Solar Panels in hot climate produce less than solar panels in a colder climate, what on a cloudy day with some clouds is a solar panel affected by that?
We had 2 days that was perfect for showing this. The first day was a complete overcast until 8:30 and then not a cloud for hours. Two days later was the sun in the sky from morning without a cloud covering it. As the graph below shows is the output from the solar panel initially a lot higher based on the lower temperature, but within 30 minutes is the effect of the colder panels gone.
At 8:39 is the output from the colder panels 1360 Watt and the warmer panels 1073 Watt, over 26% higher output. But even after an hour is the output 3% higher on the day starting overcast this can very well be from a lower ambient temperature or more cooling from the wind. Accounting for this difference is the colder panel still producing over 25% more energy right after the sun come out from the cloud cover.
So looking at this can we keep the solar panels colder?
One way is to improve air circulation as we have done by raising the panels ~6 inches above the roof.
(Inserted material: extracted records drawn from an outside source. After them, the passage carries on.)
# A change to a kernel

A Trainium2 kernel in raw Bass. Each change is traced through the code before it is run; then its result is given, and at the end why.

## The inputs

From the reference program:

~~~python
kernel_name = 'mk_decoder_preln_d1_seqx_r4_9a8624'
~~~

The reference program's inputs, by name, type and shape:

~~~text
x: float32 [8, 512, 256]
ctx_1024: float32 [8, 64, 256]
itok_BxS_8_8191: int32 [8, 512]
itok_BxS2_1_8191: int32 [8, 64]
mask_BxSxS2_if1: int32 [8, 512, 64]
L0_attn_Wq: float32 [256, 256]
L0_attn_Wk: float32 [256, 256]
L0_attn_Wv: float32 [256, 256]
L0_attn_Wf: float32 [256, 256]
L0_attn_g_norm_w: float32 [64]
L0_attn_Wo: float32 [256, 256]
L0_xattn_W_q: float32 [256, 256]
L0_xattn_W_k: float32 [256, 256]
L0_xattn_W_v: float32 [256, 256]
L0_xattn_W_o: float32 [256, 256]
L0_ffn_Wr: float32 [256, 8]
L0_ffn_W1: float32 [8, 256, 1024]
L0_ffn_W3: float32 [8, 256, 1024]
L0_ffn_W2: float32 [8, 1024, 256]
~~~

Tilting panels is also providing more cooling by the wind. If Solar Panels are clued to the roof that is common for flexible panels is the increased temperature potentially reducing the output a lot.
Looking at this another is helping on partly cloudy days too. Every time the sun is behind a cloud is the solar panels getting colder when coming out from the cloud cover can the benefit be increased production for 10-20 minutes until the panels reach the same temperature as if a cloud had not allowed cooling.
how ironic 🙂
they need sunlight, so they get warm, output goes down
i noticed the same, that the heat brings output down. thats why i raised my panels as well, had them flush before, not good.